A method for producing a culture of lactic acid bacteria having an amino acid biosynthesis ability, wherein the lactic acid bacteria according to claim 1 are inoculated into a medium and cultured.
The fermentation composition obtained by fermenting a pineapple fruit with the Lactobacillus casei (Lactobacillus casei) LC-Ikematsu strain | stump | stock lactic acid bacteria of the said Claim 1 or Claim 2, and its culture, and its fermentation extract.

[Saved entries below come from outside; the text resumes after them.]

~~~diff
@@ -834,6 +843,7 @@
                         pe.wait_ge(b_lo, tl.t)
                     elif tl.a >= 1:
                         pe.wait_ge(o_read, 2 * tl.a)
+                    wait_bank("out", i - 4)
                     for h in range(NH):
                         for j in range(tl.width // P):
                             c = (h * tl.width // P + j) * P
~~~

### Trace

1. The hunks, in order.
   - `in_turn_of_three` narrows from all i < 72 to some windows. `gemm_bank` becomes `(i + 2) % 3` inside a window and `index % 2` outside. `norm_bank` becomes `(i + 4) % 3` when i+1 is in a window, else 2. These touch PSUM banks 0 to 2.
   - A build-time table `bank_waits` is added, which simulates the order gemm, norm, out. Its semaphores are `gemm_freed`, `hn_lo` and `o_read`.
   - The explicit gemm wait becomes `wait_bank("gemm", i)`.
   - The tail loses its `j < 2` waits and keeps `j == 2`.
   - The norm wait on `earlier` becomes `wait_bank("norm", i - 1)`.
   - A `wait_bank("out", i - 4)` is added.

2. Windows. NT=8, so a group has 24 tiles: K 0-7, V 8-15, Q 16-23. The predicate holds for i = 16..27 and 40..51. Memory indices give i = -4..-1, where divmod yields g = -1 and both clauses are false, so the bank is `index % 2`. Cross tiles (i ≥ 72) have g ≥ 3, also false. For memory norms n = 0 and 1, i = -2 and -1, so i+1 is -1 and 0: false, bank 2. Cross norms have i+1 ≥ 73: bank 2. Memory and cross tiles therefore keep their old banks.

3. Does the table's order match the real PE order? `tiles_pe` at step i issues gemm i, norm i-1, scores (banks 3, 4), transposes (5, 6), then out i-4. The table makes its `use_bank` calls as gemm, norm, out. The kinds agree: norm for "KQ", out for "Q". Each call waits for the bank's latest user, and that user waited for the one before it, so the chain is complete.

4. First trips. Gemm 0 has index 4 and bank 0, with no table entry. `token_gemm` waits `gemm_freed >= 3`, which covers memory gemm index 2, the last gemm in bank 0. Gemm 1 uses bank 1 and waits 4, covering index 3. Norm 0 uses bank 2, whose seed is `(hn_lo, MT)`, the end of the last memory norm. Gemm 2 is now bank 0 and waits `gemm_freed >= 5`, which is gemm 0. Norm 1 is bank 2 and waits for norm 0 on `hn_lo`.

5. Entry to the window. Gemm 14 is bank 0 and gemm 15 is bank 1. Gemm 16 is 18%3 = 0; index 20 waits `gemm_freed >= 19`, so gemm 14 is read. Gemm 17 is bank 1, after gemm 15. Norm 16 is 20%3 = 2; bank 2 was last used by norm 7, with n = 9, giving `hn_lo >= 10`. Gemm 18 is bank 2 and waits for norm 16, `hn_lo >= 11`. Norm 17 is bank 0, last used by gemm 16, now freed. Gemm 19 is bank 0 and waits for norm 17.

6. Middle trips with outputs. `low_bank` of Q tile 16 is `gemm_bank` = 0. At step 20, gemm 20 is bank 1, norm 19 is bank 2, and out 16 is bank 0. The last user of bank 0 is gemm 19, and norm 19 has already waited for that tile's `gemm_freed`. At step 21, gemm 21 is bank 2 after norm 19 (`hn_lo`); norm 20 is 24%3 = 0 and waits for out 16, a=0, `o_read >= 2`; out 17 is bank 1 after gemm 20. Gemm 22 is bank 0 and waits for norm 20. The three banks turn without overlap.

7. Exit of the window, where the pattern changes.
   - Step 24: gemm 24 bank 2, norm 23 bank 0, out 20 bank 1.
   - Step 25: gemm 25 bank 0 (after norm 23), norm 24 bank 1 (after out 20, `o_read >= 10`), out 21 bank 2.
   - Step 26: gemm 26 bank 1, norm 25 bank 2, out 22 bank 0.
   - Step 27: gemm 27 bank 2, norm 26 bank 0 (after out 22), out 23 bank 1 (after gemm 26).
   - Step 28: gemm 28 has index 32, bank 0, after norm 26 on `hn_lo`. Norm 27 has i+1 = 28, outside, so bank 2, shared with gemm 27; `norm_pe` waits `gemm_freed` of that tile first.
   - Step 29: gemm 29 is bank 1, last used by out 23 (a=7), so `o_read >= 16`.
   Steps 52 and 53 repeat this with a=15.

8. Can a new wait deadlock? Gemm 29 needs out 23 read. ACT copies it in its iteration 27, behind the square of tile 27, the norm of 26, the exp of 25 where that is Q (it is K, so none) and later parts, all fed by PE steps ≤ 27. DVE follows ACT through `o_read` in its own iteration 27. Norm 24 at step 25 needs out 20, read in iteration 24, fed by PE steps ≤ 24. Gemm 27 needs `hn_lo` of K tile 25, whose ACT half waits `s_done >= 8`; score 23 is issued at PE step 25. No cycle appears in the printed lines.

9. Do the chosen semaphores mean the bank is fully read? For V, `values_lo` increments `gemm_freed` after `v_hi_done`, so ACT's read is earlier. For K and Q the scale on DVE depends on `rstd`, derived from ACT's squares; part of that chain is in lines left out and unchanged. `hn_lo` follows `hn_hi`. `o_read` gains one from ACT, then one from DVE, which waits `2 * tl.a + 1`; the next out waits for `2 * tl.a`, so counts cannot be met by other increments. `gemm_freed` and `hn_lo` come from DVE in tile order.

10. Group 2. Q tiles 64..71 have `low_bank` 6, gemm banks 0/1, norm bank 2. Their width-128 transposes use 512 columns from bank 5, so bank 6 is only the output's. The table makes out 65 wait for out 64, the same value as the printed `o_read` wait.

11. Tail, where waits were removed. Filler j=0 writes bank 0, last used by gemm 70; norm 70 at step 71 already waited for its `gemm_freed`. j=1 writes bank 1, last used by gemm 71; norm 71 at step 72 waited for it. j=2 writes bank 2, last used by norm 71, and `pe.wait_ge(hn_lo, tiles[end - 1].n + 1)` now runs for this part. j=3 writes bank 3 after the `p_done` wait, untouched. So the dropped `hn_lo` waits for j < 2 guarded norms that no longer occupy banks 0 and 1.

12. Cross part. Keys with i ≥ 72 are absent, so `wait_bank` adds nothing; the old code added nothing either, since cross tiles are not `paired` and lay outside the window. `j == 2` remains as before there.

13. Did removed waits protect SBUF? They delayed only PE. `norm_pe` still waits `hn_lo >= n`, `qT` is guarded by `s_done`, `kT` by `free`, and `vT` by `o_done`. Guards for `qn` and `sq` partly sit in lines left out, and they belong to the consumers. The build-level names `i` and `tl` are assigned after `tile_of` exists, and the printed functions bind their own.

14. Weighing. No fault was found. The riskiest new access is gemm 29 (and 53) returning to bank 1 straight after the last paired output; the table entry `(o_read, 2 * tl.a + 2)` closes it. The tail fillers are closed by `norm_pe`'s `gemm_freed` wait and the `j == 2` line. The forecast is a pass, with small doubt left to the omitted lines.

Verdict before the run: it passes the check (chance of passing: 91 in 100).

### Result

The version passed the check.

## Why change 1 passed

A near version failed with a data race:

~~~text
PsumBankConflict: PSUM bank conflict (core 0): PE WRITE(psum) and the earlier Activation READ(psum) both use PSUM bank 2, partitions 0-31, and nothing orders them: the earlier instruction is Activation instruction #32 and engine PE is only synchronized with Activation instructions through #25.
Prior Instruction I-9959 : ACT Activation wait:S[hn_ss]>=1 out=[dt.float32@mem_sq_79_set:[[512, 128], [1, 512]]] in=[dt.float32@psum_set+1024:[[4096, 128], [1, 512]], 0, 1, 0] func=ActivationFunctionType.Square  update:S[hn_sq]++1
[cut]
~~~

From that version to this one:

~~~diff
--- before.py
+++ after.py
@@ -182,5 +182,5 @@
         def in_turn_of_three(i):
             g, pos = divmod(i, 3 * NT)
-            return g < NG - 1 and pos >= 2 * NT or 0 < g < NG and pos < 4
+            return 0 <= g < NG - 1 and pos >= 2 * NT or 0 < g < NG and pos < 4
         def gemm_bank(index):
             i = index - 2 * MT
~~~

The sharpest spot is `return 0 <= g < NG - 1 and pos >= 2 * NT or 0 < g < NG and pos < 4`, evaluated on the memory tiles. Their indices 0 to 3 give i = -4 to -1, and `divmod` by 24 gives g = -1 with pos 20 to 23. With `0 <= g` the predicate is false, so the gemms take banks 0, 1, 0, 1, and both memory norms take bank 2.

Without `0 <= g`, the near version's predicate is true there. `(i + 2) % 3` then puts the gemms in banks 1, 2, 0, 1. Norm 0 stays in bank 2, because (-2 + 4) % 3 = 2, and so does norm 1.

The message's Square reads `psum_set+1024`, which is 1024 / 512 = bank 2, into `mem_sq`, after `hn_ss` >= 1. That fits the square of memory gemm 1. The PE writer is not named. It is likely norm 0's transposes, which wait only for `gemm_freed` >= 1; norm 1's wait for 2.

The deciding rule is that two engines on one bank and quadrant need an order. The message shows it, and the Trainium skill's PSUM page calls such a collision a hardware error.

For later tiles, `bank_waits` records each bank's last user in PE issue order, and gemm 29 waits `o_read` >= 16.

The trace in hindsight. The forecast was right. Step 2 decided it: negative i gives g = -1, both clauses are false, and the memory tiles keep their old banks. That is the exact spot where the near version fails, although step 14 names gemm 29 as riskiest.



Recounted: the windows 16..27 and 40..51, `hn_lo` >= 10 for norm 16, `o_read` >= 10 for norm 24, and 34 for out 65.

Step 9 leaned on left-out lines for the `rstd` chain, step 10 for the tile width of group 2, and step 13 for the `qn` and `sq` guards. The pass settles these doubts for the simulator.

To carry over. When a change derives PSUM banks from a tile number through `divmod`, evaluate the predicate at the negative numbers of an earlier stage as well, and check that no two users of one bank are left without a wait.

The fermentation composition obtained by fermenting a pineapple fruit juice with the Lactobacillus casei (Lactobacillus casei) LC-Ikematsu strain | stump | stock lactic acid bacteria of the said Claim 1 or Claim 2, and its culture, and its fermentation extract.
  The fermentation composition obtained by making it ferment with the Lactobacillus casei (Lactobacillus casei) LC-Ikematsu stock | strain lactic acid bacteria of the said Claim 3 or Claim 4, and food-drinks using the fermentation extract.